Kentucky Route Zero isn’t simply an impeccably written, visually resplendent game that begs to be played, it’s an impeccably written, visually resplendent game that, ideally, should be played right now. As with many episodic games, there are those players who are holding off on starting Kentucky Route Zero until Act V drops and the entire series is available all at once. However, in doing so, players will miss out on the game’s abundant voids, some of which cannot be duplicated from their original contexts. These voids are where Kentucky Route Zero seeps into the real world, floating between foggy memories of past events to create a game experience that you’re actively “playing” even when you’re not.
For starters, the gaps between Kentucky Route Zero releases help establish a contemplative pace for the episodes themselves. Each act lasts a mere one-to-two hours, and then it’s over. Every aspect of Kentucky Route Zero pushes players to savor it. You’ve heard of “slow food?” Well, this is “slow games.” There’s very little actively driving Kentucky Route Zero forward beyond podunk curiosity. Act IV makes this more apparent than ever, as players spend most of the episode drifting along the currents of the Echo, a subterranean river, making leisurely stops for small talk to flesh out the offbeat nuance of everyday spelunkers. On multiple occasions, characters will refer to the pace of life on the Echo as operating on “river time.” Which is to say, things happen when they happen. This is not too far off from developer Cardboard Computer’s mantra of “we’re getting there, thanks for your patience” in response to pleas for new chapters of the magical-realist saga. The team avoids hyping their releases with advance launch dates, instead preferring to unceremoniously drop chapters and interludes in players’ laps without warning beyond the occasional “soon.”

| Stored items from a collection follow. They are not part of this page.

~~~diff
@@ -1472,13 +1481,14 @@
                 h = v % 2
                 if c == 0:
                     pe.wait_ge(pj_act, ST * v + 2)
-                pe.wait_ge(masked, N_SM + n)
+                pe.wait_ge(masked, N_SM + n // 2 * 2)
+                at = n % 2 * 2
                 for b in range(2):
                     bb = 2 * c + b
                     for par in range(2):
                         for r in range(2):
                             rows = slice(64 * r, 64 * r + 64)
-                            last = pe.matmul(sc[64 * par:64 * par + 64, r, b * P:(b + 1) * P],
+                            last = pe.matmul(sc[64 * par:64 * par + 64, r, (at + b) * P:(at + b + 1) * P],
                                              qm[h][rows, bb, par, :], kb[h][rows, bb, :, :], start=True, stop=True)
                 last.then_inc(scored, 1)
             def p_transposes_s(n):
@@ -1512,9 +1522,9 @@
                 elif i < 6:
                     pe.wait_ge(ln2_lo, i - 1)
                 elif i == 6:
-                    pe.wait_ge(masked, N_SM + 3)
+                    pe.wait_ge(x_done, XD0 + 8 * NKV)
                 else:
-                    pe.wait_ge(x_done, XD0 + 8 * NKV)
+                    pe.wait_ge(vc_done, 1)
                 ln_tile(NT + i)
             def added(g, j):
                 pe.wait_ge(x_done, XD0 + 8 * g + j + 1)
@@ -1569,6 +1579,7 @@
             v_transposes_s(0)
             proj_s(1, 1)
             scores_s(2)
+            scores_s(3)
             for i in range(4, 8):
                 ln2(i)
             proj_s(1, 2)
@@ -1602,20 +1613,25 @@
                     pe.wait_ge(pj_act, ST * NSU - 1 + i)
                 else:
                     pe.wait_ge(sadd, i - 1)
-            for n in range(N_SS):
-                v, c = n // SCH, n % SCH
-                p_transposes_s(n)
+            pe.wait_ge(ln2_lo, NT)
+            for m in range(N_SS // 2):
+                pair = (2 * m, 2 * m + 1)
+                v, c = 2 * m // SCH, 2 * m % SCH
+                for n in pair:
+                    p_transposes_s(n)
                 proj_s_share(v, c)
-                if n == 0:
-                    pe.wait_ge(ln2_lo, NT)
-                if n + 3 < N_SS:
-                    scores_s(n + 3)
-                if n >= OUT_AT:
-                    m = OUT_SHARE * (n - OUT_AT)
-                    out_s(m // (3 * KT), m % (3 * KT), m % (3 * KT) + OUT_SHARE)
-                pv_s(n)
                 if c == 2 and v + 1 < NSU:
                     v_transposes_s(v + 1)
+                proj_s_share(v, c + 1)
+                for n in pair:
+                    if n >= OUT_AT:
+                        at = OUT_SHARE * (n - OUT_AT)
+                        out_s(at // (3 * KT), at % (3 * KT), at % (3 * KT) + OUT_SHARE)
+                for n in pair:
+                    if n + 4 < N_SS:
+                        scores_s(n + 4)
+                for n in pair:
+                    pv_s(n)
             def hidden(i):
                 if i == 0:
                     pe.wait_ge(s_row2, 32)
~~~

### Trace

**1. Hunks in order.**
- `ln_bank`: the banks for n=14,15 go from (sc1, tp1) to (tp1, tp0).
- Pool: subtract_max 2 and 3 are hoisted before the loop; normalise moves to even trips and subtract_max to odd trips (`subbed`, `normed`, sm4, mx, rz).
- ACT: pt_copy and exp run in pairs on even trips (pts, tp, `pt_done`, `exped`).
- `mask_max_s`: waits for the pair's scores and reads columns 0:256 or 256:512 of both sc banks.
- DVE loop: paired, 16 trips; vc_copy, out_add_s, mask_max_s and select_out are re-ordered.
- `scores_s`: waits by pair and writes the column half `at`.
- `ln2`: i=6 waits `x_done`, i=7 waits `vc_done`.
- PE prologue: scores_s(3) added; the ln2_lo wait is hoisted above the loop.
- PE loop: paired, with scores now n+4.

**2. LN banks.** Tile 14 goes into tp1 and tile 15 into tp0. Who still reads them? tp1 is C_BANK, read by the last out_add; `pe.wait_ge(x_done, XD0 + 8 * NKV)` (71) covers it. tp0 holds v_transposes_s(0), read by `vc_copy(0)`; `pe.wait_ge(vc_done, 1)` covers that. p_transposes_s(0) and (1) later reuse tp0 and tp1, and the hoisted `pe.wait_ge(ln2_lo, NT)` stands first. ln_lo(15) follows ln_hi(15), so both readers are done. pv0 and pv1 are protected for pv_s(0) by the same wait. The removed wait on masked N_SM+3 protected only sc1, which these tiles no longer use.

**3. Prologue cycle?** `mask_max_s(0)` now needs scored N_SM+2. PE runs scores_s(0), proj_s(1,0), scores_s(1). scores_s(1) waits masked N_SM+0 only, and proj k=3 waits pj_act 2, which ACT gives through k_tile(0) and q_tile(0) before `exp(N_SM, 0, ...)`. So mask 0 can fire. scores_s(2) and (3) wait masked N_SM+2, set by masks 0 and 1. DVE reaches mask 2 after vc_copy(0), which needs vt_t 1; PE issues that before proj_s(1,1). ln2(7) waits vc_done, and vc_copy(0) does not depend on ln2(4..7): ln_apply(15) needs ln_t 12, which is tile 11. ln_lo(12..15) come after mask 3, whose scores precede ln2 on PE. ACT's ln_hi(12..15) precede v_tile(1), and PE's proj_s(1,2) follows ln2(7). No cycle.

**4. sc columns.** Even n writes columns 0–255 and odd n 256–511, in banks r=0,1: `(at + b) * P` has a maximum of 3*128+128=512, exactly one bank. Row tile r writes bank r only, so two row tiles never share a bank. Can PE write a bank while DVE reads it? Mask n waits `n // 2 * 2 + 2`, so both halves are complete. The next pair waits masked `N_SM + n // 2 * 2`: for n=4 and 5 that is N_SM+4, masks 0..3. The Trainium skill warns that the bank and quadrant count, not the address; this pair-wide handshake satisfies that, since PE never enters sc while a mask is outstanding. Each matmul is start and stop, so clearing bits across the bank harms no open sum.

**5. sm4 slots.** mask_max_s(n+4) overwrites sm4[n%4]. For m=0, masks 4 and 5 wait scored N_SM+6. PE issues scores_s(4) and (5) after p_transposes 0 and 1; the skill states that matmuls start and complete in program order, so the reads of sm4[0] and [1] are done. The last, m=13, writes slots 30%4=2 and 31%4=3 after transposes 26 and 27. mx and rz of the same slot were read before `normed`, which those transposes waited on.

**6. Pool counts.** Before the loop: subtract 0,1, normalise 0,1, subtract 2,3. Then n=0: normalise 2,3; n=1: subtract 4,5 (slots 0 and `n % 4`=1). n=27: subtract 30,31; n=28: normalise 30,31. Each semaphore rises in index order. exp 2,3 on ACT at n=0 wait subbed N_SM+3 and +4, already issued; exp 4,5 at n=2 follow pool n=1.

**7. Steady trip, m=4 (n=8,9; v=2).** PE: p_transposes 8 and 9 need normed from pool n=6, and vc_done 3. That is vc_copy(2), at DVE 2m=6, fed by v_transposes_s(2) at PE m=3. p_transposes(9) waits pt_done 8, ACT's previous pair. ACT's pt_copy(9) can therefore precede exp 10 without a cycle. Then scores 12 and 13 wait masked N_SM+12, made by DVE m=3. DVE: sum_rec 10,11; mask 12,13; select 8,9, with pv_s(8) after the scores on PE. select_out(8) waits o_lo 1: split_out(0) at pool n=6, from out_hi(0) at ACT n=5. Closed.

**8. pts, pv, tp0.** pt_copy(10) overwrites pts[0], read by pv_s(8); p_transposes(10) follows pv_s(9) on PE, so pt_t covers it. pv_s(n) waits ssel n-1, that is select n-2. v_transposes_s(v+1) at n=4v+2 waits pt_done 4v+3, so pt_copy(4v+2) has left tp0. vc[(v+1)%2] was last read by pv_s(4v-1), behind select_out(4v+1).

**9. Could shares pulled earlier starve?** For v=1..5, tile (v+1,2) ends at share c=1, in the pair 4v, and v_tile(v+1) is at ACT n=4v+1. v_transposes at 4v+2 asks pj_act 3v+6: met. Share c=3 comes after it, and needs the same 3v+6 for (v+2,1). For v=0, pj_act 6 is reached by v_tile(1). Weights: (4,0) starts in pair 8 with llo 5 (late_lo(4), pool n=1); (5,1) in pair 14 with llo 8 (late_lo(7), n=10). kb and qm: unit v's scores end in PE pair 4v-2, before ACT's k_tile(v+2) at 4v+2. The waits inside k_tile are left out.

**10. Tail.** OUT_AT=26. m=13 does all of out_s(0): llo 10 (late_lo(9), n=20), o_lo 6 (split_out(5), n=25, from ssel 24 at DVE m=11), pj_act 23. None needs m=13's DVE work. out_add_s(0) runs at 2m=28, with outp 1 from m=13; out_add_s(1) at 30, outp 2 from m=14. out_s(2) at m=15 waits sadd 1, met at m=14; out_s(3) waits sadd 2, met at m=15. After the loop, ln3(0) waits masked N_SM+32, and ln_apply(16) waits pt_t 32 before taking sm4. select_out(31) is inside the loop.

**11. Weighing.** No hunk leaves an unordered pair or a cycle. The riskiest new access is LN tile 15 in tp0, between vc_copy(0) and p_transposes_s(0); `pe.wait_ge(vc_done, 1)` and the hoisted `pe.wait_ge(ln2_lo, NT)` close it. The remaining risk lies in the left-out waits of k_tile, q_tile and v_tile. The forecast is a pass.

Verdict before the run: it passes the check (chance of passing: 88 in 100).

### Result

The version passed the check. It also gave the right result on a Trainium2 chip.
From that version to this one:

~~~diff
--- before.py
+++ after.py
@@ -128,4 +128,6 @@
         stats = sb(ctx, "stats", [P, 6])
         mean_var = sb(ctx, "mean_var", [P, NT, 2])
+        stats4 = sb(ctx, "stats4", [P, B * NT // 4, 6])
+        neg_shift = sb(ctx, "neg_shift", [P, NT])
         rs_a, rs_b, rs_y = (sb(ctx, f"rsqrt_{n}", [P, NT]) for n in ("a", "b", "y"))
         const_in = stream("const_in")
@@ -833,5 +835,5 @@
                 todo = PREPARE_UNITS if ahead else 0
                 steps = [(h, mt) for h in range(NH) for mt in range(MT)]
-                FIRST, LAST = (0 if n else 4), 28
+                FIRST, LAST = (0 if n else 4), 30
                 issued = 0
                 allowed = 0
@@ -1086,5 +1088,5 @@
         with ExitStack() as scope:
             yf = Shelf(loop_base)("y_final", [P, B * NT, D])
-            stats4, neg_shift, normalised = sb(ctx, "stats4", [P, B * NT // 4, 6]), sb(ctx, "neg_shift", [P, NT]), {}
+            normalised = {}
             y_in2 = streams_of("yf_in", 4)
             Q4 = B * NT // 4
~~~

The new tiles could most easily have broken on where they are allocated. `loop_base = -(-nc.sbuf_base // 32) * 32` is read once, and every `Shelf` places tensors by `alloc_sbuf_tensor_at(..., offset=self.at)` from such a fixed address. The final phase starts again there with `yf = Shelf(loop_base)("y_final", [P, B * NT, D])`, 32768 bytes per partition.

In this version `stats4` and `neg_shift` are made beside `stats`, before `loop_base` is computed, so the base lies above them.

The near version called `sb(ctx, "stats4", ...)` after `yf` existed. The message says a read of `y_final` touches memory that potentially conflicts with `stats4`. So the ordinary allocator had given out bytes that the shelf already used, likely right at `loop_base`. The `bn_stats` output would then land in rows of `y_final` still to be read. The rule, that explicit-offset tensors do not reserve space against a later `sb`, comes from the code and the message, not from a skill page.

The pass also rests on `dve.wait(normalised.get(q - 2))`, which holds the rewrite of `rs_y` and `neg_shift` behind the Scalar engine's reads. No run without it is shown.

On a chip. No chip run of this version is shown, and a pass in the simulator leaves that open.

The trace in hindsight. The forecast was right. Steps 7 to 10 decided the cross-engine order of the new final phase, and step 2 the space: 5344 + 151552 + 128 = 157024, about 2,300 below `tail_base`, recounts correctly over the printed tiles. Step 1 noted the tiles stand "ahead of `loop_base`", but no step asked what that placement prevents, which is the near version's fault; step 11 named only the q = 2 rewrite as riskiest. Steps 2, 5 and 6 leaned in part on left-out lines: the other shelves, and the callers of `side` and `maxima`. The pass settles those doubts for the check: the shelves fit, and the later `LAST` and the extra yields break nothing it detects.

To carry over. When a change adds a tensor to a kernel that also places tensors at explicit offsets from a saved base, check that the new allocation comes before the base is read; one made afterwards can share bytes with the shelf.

“what if Kentucky Route Zero wasn’t only a videogame?”
To be a Kentucky Route Zero player is to embody the spirit of “river time,” both inside and outside of the game. Every episode of Kentucky Route Zero is full of dialog options for players to select and direct the way the story fleshes out. Unlike the Telltale Games model for player choice where the difference between option one and two can be life or death, Kentucky Route Zero’s options are more concerned with establishing backstory or offering subtle tonal variations on character responses. How self-conscious is Johnny about talking aloud to a dog? Would it be too awkward for Shannon to point out the irony of Conway’s fatalist demeanor? The consequences don’t so much steer the plot as define what kinds of people the characters are. Players don’t control the current, but they can decide on which side of the boat to lounge.
More than anything though, the gaps between Kentucky Route Zero acts allow players to forget certain details from previous entries. “Forgetting” is a notion that’s utterly counterintuitive in most games, but serves the atmosphere and play experience of Kentucky Route Zero so well. The world of Kentucky Route Zero is one of clouded obfuscation. Flashlight beams stall in the dark and static mucks up telephone wires and TV antennas alike. Characters are reluctant to reveal their true feelings and motivations, leaving players to piece together fragmented anecdotes with surreal allegories. And, in general, there’s a lot of drinking and whiskey talk. The results are impressionist portraits that ask more questions than they answer. There are no “previously on Kentucky Route Zero” recaps at the start of each act. The game might be episodic, but it’s not trying to be television. A hazy recollection of past events is fitting, and leads to players feeling a bit like drifters themselves.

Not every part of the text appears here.